Cover of Children of the Quicksands by Efua Tratore

Children of the Quicksands by Efua Tratore
Read by Tyla Collier

Scholastic Audio, 2022


Listened to audiobook on Hoopla. Ebook and audiobook available on Libby.

Simi has grown up in the busy city of Lagos, Nigeria.  Her mother has never even talked about her grandmother – but when her mother has to do training in London while her father is busy with his new wife, Simi is sent to stay with her grandmother in a remote and tiny village.  The culture shock is enormous – with no electricity, no running water, and no internet, Simi doesn’t know what to do with herself.  It’s also shocking to learn that her grandmother is a priestess of the goddess Oshun, following the old religion that her mother looked down on as nothing but harmful superstition.  She’s also thrown into the middle of the village story – children disappearing into the quicksands in the forest, never to be seen again.  As Simi learns how to survive and help her grandmother with the daily work, she is also drawn further into the magic.  Together with the son of a local chief – who lives both in Lagos and in his village – she investigates this mystery and determines to stop the disappearances. 

This is a fascinating look at two sides of Nigeria in both the real-life and the magical aspects.
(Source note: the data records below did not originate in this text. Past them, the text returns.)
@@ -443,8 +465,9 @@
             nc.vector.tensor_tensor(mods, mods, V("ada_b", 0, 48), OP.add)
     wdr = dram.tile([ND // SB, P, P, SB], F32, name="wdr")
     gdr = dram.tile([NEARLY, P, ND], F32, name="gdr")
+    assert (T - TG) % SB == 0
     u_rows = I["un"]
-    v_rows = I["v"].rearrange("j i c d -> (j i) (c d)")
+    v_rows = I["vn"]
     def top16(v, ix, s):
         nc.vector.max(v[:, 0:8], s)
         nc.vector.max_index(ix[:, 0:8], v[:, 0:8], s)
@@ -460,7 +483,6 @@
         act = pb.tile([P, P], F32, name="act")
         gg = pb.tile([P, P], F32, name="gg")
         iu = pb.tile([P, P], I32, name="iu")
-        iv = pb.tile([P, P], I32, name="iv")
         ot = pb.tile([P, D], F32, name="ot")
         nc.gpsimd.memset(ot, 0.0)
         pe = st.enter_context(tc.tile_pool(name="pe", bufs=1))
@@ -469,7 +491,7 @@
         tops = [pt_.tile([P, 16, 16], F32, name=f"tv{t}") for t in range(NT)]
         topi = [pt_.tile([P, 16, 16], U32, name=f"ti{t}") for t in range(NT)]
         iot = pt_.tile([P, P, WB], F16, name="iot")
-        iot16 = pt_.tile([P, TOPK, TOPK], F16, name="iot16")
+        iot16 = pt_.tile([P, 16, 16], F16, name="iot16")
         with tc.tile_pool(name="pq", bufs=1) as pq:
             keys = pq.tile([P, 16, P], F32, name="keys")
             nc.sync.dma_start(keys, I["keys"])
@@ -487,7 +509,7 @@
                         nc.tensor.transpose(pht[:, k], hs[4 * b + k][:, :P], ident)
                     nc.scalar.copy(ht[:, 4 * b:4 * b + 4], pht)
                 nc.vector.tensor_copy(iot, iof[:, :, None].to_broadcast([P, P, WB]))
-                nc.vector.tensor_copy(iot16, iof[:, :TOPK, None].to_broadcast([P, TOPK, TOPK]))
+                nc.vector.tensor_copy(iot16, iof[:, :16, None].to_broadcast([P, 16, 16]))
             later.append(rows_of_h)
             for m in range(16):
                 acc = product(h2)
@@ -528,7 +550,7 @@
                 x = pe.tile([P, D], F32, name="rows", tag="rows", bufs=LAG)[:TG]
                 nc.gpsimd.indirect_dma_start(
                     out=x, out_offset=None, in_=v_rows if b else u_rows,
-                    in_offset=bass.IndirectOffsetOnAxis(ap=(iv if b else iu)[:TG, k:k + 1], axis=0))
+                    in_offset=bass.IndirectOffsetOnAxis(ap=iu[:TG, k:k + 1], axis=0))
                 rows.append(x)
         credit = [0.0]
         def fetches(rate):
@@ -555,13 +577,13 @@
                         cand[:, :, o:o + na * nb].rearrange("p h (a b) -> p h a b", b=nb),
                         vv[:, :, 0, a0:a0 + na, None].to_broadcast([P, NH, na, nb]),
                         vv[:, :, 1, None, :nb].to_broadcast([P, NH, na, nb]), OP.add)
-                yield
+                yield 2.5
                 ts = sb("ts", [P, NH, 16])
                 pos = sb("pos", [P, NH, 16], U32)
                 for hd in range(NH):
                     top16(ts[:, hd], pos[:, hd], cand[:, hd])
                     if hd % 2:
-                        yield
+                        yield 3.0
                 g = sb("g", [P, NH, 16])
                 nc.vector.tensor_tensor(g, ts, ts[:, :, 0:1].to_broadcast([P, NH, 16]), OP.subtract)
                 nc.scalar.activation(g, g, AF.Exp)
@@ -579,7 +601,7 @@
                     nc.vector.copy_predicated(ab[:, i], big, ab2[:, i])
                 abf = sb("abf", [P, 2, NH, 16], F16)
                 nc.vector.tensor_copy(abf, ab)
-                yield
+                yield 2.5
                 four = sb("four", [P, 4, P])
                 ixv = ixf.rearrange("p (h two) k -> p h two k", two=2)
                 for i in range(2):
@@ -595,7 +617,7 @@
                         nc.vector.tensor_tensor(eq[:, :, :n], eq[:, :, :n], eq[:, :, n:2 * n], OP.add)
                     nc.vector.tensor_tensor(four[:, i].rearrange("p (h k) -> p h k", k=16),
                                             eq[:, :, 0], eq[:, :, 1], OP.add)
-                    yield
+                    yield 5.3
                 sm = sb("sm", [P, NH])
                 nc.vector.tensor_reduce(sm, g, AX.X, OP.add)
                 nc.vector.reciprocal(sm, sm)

Simi grows in so many aspects- in her personal self-reliance, in joining the community in the village, and in strengthening the relationships between her mother and grandmother.  The magical part – with children trapped in childhood in a world through the quicksands – is also captivating.  It’s interwoven with goddesses like Oshun, whom I’ve read about before, as well as aspects that are new to me.  I especially appreciated that while mistakes were clearly made and very bad things have happened, there were no villains here.  I listened to this on audio, which I highly recommend for capturing the full feel of the transitions between worlds with the shifting accents.  For more fantasy set in Nigeria, try Onyeka and the Academy of the Sun by Tọlá Okogwu and Ikenga by Nnedi Okorafor.

Eden’s Everdark
by Karen Strong

Simon and Schuster, 2022

ISBN 978-1665904476

Read from a library copy. My library system doesn’t have it through Libby, but it is available for purchase there, so your library might have it. 

Cover of Eden's Everdark by Karen Strong

Eden and her father decide to visit the tightly-knit island community her mother grew up in only after her death. There, she meets the extended family and learns about the history of their island, where whole Black communities purchased the land they had worked while enslaved after emancipation.  In her mother’s childhood bedroom, Eden finds an old journal, with pictures of people in a place called Everdark.  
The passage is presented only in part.